Date of report (Date of earliest event reported)  September 15, 1997     


                   Petroleum Development Corporation                   
           (Exact Name of Registrant as Specified in Charter)


         Nevada                  0-7246                   95-2636730     
(State or Other Jurisdiction    (Commission             (IRS Employer
 of Incorporation)              File Number)           Identification No.)

            103 East Main Street; Bridgeport, WV            26330        
(Address of Principal Executive Offices)

Registrant's telephone number, including area code    304-842-3597       

                no change                                                
      (Former Name or Former Address, if Changed Since Last Report



<PAGE>

Item 5.     Other Events.

      On September 15, 1997, the Registrant sold in a private placement
100,000 units, each unit consisting of five shares of common stock and one
stock purchase warrant, at $20,000 per unit and raised proceeds of $2
million.  The offering was made to accredited investors only.  The
Registrant did not pay any cash sales commissions in connection with the
offering; rather it issued a total of 25,000 warrants to the placement
agent.  Each warrant is exercisable until September 15, 1999, at $6.00 per
share and is not transferable.  Neither the common stock, the warrants,
nor the common stock purchasable upon exercise of the warrants has been
registered under the Securities Act of 1933; and there are no registration
rights attached to any of aforementioned securities.  The net proceeds of
the offering will be utilized by the Registrant for general corporate
purposes.


Item 7.     Financial Statements, Pro Forma Financial Information and
Exhibits.

      (c)   Exhibits.

      4.    Form of Stock Purchase Warrant.
<PAGE>

                               SIGNATURES


      Pursuant to the requirements of the Securities Exchange Act of 1934,
the registrant has duly caused this report to be signed on its behalf by
the undersigned hereunto duly authorized.



                                                                      
                                 Petroleum Development Corporation


Date                                            By /s/ Dale G. Rettinger 
                                                   Dale G. Rettinger

  

                                                               Exhibit 4

THE SECURITIES REPRESENTED BY THIS CERTIFICATE MAY NOT BE OFFERED FOR
SALE, SOLD OR OTHERWISE TRANSFERRED EXCEPT PURSUANT TO AN EFFECTIVE
REGISTRATION STATEMENT MADE UNDER THE SECURITIES ACT OF 1933 (THE "ACT"),
OR PURSUANT TO AN EXEMPTION FROM REGISTRATION UNDER THE ACT.



     Void after 6:00 P.M., West Virginia Time, on September 15, 1999

                                                     Warrant to Purchase
                                                                  Shares
                                                         of Common Stock

                    WARRANT TO PURCHASE COMMON STOCK
                    PETROLEUM DEVELOPMENT CORPORATION
This Is to Certify That, FOR VALUE RECEIVED,                             
                          or registered assigns ("Holder"), is entitled to
purchase, subject to the provisions of this Warrant, from PETROLEUM
DEVELOPMENT CORPORATION, a Nevada corporation ("Company"), at any time on
or after September 15, 1997, and not later than 6:00 P.M., West Virginia
Time on September 15, 1999,             shares of common stock, $.01 par
value, of the Company ("Common Stock") at a purchase price per share of
$6.00.  The number of shares of Common Stock to be received upon the
exercise of this Warrant and the price to be paid for a share of Common
Stock may be adjusted from time to time as hereinafter set forth in
Section (f).  The shares of Common Stock deliverable upon such exercise,
and as adjusted from time to time, are hereinafter sometimes referred to
as "Warrant Stock" and the exercise price of a share of Common Stock in
effect at any time and as adjusted from time to time is hereinafter
sometimes referred to as the "Exercise Price."  This Warrant is one of a
series of warrants identical in form issued by the Company to purchase an
aggregate of  up to One Hundred Twenty-Five Thousand (125,000) shares of
Common Stock of the Company and the term "Warrants" as used herein means
all such warrants (including this Warrant).

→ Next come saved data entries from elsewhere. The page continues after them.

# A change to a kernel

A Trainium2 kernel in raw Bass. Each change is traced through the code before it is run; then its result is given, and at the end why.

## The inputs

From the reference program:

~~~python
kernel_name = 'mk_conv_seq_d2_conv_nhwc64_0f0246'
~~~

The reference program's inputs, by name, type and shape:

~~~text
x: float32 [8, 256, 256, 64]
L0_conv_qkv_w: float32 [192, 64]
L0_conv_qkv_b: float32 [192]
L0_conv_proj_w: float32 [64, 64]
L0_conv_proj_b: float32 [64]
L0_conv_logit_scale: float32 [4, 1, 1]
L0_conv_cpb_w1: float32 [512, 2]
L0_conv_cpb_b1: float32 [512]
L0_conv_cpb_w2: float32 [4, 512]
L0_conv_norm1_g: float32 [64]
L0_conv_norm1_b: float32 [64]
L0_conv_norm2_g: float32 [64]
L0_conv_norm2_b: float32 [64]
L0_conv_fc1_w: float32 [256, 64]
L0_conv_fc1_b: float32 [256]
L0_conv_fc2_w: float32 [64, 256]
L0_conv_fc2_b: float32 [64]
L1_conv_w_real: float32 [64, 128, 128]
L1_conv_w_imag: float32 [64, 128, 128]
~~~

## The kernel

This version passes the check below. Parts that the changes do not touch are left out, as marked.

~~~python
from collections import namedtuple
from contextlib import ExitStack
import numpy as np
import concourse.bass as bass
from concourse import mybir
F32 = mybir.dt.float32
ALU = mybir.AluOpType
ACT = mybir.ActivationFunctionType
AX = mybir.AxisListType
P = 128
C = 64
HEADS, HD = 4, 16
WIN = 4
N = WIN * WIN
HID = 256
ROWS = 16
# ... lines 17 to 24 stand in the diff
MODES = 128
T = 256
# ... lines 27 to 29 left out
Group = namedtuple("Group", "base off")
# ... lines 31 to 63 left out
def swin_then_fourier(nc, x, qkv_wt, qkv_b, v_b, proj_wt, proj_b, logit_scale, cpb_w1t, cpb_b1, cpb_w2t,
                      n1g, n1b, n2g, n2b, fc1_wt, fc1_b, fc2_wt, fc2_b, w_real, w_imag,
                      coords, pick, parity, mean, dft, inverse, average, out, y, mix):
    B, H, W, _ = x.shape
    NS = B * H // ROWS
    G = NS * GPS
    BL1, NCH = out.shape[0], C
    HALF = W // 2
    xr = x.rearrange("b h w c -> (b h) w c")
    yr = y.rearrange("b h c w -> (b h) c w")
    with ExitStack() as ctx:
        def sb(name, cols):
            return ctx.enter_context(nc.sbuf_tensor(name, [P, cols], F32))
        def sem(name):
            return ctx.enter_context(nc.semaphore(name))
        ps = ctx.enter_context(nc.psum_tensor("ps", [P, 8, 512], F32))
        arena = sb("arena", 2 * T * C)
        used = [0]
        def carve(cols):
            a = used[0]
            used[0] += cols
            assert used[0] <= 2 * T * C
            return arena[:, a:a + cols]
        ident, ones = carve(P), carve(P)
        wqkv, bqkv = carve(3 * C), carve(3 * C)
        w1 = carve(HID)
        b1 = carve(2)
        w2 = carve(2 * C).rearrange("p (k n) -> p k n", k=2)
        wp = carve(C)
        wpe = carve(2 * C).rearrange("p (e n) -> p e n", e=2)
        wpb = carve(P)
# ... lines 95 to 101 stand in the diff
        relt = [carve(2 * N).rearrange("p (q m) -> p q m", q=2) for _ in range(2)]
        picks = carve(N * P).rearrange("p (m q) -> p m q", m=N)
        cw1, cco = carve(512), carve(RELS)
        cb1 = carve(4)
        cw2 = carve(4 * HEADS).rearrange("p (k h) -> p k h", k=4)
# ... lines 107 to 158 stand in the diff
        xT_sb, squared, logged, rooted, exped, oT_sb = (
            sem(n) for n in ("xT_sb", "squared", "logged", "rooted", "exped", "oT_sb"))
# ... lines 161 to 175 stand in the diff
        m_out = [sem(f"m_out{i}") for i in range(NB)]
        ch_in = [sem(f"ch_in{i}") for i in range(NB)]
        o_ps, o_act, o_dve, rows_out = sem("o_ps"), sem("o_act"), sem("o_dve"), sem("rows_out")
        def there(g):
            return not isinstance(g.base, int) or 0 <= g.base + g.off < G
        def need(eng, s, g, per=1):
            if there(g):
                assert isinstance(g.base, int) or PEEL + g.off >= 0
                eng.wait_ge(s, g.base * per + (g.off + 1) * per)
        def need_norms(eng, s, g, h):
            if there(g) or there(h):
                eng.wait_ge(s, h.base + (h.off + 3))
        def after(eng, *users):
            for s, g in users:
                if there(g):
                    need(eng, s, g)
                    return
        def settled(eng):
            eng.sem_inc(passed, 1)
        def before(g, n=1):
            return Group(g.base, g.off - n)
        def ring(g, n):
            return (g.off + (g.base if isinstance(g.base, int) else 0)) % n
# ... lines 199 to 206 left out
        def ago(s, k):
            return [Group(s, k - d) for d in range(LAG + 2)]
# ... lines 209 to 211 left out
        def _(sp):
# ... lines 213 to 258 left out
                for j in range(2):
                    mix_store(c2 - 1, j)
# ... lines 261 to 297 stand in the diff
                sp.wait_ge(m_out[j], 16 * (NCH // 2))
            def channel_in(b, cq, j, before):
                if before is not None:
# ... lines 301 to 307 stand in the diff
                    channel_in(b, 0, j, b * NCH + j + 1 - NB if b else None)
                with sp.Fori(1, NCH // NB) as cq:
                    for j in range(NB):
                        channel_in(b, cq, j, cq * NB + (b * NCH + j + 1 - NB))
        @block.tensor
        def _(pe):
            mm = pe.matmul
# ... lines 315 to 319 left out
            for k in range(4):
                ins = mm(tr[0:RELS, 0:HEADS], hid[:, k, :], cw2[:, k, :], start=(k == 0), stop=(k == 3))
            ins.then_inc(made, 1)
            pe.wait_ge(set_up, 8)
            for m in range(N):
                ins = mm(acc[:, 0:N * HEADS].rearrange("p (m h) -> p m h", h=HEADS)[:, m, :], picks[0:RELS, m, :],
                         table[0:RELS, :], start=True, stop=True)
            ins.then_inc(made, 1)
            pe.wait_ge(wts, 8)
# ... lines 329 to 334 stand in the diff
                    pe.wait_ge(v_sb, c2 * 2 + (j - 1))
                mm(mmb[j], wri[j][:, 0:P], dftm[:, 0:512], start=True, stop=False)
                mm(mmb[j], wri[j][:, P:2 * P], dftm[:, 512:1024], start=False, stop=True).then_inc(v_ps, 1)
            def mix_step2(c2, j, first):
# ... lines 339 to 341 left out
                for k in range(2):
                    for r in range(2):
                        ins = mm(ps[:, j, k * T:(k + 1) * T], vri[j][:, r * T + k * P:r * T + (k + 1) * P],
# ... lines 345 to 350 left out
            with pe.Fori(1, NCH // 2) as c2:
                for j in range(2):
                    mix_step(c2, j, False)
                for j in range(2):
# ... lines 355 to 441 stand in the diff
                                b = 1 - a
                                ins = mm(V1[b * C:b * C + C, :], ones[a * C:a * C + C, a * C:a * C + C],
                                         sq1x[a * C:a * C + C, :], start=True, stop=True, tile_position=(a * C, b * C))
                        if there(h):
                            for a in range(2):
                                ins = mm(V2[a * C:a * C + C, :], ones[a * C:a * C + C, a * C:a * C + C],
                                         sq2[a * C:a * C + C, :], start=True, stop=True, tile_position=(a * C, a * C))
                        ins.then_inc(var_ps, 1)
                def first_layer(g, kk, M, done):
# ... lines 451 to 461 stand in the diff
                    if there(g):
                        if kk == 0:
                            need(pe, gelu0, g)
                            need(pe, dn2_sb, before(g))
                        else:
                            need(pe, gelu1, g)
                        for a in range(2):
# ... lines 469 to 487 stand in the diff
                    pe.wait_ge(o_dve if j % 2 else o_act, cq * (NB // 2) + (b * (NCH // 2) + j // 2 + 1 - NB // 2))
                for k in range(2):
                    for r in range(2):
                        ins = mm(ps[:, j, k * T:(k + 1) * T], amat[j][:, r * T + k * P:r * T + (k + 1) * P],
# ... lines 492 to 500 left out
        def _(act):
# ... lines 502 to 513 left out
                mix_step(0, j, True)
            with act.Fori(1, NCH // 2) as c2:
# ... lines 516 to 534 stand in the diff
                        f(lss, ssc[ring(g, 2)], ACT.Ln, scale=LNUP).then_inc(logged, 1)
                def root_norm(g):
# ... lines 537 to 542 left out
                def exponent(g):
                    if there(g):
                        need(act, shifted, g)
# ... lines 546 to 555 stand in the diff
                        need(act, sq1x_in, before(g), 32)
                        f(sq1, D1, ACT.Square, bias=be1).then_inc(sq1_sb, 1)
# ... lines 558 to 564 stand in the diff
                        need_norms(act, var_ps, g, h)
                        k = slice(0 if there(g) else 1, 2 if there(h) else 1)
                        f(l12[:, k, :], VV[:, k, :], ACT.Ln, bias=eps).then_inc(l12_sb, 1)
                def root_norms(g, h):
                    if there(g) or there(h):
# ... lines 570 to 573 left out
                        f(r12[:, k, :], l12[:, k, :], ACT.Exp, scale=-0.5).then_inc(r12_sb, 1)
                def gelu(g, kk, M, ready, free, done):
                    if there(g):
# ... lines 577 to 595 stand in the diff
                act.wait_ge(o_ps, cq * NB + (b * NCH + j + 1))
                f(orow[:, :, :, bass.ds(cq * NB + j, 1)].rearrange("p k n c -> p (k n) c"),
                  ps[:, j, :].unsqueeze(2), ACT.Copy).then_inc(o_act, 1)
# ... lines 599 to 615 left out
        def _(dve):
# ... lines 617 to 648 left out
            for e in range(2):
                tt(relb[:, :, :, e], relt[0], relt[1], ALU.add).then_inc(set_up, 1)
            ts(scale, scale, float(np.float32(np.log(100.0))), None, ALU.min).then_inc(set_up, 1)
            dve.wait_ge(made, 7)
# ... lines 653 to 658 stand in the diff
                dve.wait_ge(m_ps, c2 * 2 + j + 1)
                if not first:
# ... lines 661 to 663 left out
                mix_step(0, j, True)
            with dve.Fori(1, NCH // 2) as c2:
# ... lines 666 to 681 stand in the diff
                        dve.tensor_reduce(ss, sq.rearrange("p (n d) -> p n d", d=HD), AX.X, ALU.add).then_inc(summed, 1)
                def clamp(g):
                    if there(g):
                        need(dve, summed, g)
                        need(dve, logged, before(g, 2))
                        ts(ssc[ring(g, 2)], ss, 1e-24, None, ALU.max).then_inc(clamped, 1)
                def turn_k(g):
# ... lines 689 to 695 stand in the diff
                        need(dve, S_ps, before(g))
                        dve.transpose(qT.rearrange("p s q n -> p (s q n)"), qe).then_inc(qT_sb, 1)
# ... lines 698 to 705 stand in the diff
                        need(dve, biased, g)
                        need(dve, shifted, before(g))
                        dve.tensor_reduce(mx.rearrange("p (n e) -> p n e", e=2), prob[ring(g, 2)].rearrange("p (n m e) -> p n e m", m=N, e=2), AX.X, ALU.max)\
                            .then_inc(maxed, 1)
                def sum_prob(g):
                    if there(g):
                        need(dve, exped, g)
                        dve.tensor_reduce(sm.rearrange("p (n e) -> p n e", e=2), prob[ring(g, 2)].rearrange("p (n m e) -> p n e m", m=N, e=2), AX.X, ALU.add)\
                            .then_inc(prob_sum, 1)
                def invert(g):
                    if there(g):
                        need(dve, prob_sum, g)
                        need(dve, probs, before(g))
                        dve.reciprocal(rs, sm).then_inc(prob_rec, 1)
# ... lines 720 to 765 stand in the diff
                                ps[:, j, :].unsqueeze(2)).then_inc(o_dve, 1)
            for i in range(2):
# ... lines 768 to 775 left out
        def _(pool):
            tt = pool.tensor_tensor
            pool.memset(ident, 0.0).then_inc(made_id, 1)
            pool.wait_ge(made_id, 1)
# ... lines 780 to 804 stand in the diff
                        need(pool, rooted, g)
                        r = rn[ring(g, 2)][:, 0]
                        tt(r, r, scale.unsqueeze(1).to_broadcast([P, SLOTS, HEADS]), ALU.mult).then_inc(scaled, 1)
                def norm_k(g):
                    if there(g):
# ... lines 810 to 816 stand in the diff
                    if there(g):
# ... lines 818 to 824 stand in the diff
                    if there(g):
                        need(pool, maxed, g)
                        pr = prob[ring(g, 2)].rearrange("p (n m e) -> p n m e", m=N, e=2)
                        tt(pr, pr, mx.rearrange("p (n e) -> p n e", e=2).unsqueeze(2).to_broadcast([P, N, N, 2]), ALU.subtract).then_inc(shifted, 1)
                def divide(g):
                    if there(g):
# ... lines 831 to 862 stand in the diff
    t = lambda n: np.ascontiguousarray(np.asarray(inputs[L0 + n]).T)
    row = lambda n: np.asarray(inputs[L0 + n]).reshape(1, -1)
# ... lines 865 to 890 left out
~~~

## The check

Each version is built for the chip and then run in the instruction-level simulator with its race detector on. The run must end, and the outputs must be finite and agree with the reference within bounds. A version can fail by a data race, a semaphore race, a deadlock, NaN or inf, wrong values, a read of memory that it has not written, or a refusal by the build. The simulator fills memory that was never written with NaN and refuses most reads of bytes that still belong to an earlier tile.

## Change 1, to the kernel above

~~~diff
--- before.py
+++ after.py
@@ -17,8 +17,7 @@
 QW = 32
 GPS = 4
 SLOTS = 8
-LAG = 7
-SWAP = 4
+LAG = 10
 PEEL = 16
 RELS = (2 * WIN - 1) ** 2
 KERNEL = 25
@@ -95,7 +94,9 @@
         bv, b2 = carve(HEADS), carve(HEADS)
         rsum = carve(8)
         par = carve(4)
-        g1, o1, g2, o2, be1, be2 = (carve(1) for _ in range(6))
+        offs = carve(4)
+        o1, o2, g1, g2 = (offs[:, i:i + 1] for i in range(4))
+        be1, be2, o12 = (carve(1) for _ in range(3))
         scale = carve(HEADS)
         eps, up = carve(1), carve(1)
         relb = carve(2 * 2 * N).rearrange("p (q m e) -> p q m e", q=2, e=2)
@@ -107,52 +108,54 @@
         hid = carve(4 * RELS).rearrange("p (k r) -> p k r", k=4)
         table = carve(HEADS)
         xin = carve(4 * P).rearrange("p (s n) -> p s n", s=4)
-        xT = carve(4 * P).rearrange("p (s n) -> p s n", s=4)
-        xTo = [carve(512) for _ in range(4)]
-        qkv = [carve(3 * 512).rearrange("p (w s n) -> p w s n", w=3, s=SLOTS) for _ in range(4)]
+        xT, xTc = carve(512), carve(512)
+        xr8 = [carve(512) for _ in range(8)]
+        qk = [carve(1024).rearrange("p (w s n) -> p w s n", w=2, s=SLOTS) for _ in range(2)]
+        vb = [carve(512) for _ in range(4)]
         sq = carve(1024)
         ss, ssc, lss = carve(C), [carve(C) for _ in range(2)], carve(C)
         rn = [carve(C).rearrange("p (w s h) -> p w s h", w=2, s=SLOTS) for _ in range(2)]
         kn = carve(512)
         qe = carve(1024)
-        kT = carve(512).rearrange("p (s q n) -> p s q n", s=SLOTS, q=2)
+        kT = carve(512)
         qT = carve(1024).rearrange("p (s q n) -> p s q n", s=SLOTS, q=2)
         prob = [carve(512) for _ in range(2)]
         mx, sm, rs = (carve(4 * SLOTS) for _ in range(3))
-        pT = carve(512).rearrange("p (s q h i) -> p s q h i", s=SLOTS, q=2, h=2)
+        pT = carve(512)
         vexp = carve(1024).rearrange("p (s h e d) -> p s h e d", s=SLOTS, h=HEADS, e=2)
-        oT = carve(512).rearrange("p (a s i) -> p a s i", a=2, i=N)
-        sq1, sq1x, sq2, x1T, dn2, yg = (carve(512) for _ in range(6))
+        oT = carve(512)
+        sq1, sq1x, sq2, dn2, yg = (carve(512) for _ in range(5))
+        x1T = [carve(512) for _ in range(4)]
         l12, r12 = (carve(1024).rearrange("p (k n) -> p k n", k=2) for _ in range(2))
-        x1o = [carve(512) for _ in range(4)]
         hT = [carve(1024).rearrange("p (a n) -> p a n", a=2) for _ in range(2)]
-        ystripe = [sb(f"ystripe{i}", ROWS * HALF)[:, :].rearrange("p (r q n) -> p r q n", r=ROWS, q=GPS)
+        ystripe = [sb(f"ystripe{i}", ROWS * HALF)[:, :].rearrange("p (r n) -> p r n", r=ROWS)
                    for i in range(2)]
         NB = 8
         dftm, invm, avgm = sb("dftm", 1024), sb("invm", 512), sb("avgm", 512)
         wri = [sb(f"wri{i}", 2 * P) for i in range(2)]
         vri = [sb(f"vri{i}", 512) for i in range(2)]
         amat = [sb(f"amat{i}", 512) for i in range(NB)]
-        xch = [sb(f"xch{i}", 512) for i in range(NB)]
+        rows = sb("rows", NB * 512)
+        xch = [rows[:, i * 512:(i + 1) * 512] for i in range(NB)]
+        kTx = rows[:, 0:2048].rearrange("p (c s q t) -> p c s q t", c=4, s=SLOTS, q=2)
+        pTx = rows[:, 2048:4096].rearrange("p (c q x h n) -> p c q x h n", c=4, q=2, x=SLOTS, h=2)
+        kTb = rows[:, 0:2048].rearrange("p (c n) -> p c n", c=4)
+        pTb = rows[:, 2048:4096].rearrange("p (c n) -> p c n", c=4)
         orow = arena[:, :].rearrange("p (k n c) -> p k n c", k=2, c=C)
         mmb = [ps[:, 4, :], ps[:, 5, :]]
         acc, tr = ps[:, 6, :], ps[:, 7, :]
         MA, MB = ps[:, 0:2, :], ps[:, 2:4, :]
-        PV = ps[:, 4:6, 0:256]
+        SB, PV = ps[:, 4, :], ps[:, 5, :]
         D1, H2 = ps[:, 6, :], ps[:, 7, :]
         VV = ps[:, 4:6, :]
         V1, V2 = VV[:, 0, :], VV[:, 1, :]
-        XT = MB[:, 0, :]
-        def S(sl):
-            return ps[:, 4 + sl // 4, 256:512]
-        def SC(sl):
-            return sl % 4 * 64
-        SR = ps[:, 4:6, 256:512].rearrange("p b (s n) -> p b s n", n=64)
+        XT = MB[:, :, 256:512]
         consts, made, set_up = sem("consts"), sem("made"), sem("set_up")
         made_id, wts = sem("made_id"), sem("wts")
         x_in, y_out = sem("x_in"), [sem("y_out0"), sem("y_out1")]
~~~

      (a)   Exercise of Warrant.  Subject to the provisions of Section (k)
hereof, this Warrant may be exercised in whole or in part at any time or
from time to time on or after September 15, 1997, but not later than 6:00
P.M., West Virginia Time, on September 15, 1999, or if September 15, 1999,
is a day on which banking institutions are authorized by law to close,
then on the next succeeding day which shall not be such a day, by
presentation and surrender hereof to the Company or at the office of its
stock transfer agent, if any, with the Purchase Form annexed hereto duly
executed and accompanied by payment of the Exercise Price for the number
of shares specified in such form, together with all federal and state
taxes applicable upon such exercise.  If this Warrant should be exercised
in part only, the Company shall, upon surrender of this Warrant for
cancellation, execute and deliver a new Warrant evidencing the right of
the holder to purchase the balance of the shares purchasable hereunder. 
Upon receipt by the Company of this Warrant at the office or agency of the
Company, in proper form for exercise, the Holder shall be deemed to be the
holder of record of the shares of Common Stock issuable upon such
exercise, notwithstanding that the stock transfer books of the Company
shall then be closed or that certificates representing such shares of
Common Stock shall not then be actually delivered to the Holder.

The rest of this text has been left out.